Opinion ID: 2516780
Heading Depth: 5
Heading Rank: 2

Heading: Appellants' conduct was motivated by substantial financial gain.

Text: With respect to the third statutory factor, evidence demonstrating that the Association and Merculief expected their behavior to result in financial gain, or at least avoidance of substantial financial loss, supports the jury's finding as to the appellants' motive. Haight, the state director of the CDQ program, testified that Merculief's statements to him about Anderson, her past, and her false allegations convinced him not to investigate the allegations of corruption in the Association. Had the state investigated, the Association could have lost its percentage of the CDQ allocation. According to Anderson: At $228,000 per percentage point of allocation, [the Association] stood to lose a considerable sum if its allocation were reduced.
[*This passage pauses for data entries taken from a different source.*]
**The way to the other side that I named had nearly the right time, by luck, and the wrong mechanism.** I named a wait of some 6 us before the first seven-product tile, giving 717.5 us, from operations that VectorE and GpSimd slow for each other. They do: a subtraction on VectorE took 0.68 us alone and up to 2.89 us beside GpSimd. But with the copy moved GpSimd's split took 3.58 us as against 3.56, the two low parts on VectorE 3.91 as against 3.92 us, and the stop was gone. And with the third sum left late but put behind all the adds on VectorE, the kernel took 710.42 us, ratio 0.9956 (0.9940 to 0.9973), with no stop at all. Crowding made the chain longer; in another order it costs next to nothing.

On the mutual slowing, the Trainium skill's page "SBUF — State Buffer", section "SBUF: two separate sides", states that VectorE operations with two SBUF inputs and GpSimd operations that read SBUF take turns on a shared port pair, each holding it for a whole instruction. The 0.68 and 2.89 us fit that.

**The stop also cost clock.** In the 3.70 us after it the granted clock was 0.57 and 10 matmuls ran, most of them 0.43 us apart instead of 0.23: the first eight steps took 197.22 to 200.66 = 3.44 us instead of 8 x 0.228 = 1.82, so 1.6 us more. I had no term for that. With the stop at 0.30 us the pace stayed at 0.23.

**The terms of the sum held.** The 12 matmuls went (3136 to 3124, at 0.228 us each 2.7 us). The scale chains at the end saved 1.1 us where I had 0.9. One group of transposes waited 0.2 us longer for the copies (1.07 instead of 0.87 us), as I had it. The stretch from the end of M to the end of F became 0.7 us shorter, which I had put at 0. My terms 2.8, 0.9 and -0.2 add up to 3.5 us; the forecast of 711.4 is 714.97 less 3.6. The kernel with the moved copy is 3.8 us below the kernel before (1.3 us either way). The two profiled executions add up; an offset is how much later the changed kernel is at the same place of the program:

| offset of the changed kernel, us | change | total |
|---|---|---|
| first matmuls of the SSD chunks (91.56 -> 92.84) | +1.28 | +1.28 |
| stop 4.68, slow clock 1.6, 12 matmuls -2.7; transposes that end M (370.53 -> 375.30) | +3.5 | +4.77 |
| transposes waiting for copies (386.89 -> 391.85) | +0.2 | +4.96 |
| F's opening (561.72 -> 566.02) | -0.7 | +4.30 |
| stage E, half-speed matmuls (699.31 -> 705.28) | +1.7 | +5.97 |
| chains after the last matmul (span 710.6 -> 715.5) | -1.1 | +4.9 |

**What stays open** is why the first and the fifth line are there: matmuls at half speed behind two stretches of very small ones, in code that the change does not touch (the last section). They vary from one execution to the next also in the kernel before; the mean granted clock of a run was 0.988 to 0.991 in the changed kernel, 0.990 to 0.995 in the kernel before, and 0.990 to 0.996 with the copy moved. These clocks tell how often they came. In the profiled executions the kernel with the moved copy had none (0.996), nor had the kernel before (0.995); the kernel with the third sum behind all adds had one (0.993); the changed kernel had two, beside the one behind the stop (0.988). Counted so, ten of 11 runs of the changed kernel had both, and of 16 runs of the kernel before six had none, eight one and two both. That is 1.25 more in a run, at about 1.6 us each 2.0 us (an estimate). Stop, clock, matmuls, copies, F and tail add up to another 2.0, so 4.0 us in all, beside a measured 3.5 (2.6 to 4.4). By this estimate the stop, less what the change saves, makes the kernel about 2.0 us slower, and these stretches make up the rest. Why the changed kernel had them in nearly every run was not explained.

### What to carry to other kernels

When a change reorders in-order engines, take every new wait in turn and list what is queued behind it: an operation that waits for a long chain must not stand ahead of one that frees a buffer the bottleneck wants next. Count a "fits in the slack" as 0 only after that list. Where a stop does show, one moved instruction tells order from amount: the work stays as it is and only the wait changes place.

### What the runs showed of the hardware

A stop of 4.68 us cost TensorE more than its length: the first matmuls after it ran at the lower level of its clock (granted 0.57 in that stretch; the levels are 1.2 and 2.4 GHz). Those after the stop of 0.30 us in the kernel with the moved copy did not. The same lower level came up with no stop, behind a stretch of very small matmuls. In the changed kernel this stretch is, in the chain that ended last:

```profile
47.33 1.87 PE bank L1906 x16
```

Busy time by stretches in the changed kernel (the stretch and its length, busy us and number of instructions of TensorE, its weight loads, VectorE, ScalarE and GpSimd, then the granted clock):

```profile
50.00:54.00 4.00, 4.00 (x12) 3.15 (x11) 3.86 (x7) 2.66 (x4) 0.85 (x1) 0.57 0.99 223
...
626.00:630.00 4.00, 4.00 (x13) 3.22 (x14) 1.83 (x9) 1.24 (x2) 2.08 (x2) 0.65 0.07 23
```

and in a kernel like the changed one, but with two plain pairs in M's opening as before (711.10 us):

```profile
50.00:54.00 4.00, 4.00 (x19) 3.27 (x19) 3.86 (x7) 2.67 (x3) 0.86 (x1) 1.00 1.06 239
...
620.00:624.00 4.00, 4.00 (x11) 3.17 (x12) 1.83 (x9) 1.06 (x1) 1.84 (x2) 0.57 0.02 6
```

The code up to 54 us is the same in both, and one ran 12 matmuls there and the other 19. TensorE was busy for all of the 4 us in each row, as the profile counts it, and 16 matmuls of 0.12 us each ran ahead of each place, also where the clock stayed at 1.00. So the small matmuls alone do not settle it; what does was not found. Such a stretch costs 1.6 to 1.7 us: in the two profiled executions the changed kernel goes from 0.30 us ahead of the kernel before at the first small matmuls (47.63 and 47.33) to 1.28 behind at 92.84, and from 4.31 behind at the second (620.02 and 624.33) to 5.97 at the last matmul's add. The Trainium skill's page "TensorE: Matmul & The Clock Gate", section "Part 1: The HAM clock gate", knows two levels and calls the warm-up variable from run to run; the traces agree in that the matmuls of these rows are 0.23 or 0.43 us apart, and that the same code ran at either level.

Direct benefits to [the Association's] board members in the form of loans and grants were in the hundreds of thousands of dollars, and administrative, per diem, and travel expenses were substantially in excess of guidelines used for non-profit grants by the state and federal government for an entity of its size. Were the financial misconduct and self-dealing of its board members revealed through Anderson's actions, [the Association] would have been subjected to stricter scrutiny from both state and federal agencies, and the board members stood to lose the lucrative benefits they were providing to themselves. We conclude that there was more than enough evidence here to support the jury's finding of a financial motive.